• _Task statement_
Lines with the word "profiled" are the ones wanted. Copy each of them from the entries below.

• _Data supplied_
####
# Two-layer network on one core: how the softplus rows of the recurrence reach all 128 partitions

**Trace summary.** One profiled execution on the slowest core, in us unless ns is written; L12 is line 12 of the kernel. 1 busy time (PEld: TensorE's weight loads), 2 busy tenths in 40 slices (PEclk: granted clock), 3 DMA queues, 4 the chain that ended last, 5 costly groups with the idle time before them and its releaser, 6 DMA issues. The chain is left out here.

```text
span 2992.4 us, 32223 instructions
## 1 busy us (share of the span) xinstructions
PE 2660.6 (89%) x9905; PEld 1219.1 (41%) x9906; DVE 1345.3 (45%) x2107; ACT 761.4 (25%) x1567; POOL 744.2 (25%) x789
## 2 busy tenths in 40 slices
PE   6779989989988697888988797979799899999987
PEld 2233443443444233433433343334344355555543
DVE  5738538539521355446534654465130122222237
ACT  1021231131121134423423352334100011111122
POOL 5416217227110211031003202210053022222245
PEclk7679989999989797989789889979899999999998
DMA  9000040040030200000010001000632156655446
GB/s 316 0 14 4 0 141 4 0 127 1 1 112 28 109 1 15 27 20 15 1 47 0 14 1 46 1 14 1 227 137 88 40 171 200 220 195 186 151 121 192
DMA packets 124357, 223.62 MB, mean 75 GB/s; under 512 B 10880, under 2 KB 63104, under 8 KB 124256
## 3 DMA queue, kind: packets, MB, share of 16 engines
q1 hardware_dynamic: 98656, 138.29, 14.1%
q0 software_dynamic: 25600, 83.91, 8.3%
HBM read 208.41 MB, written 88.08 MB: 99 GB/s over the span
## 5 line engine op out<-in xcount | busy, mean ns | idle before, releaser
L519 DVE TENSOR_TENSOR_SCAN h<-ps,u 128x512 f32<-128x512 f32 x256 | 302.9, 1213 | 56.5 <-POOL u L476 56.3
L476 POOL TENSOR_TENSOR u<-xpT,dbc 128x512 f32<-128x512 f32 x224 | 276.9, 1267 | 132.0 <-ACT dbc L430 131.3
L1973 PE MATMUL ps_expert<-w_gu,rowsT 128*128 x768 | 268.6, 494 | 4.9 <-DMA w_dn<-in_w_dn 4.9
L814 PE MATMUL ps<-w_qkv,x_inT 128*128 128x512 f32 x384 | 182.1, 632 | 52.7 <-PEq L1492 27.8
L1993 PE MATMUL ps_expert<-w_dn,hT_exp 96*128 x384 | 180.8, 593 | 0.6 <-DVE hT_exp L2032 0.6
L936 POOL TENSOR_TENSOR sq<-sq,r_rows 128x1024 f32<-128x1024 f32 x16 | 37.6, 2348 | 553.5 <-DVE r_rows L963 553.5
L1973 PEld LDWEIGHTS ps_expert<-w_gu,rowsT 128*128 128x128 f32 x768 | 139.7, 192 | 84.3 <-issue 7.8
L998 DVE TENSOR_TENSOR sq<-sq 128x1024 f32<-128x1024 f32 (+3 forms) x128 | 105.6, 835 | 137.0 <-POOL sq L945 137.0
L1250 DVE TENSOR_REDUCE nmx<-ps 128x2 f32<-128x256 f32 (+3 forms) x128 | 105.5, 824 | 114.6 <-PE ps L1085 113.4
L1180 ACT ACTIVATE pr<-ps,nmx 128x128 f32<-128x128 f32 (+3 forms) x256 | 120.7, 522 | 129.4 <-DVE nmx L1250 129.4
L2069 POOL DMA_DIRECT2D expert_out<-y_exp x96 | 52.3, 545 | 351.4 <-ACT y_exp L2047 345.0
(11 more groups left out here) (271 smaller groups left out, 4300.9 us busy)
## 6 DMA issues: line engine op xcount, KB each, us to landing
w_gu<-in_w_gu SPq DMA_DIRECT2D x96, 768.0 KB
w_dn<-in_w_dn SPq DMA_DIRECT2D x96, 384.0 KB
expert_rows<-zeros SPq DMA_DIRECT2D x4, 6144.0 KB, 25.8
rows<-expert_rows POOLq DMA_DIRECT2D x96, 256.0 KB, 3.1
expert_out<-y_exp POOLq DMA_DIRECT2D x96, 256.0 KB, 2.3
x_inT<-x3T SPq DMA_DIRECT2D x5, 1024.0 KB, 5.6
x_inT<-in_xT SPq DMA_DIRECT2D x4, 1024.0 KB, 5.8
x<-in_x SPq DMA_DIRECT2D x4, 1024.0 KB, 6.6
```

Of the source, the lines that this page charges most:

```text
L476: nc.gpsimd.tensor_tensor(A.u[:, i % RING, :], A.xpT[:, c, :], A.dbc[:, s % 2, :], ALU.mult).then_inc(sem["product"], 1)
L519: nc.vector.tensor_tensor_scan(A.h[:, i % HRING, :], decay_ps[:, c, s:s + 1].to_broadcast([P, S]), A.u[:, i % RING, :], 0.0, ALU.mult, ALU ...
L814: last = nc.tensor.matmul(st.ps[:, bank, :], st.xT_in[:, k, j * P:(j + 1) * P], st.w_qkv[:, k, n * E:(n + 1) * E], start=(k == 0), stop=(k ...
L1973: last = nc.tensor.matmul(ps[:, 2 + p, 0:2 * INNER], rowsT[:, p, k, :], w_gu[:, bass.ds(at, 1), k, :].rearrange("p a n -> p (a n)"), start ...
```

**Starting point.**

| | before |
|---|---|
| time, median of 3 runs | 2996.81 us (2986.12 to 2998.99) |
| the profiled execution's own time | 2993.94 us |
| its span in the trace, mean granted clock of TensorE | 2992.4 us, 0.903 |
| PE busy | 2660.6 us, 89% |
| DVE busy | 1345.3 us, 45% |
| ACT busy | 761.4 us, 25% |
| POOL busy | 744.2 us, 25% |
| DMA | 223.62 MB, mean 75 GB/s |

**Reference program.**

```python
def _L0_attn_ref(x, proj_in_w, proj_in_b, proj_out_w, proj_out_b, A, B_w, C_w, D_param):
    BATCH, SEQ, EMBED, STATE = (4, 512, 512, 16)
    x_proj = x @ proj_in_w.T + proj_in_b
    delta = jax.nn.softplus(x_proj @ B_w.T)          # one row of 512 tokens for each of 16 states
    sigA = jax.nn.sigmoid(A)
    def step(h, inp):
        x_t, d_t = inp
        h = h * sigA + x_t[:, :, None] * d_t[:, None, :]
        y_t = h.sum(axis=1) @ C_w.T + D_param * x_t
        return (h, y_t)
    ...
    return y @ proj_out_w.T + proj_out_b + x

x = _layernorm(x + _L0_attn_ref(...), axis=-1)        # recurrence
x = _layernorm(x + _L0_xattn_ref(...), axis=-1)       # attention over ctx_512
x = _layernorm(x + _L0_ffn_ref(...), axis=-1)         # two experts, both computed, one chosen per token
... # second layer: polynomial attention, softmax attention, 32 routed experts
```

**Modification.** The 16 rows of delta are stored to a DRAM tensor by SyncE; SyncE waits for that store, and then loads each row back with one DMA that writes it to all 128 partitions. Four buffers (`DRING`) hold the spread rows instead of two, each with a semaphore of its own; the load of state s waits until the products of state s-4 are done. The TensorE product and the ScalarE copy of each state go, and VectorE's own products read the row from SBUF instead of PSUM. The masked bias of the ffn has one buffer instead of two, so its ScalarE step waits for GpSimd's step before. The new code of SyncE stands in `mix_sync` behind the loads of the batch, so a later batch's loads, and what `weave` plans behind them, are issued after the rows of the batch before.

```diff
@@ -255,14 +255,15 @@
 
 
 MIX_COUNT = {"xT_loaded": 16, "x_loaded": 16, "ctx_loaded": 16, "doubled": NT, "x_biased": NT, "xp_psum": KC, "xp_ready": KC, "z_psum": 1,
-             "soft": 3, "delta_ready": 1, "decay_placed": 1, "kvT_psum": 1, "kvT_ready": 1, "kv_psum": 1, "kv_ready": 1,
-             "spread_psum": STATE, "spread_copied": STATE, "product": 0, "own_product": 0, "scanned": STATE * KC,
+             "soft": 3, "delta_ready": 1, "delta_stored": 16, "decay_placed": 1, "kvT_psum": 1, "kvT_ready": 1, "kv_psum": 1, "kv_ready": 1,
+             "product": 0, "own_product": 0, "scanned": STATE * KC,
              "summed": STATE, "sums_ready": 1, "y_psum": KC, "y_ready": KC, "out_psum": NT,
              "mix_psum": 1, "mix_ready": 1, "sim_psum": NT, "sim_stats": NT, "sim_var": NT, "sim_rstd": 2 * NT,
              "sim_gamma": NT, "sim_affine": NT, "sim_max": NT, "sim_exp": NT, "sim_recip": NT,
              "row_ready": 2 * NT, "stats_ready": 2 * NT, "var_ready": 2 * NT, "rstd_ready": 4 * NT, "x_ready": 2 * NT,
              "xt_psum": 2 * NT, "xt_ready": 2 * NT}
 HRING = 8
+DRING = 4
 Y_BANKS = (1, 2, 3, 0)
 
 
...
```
####
• _Response_
**Trace summary.** One profiled execution on the slowest core, in us unless ns is written; L12 is line 12 of the kernel. 1 busy time (PEld: TensorE's weight loads), 2 busy tenths in 40 slices (PEclk: granted clock), 3 DMA queues, 4 the chain that ended last, 5 costly groups with the idle time before them and its releaser, 6 DMA issues. The chain is left out here.
| the profiled execution's own time | 2993.94 us |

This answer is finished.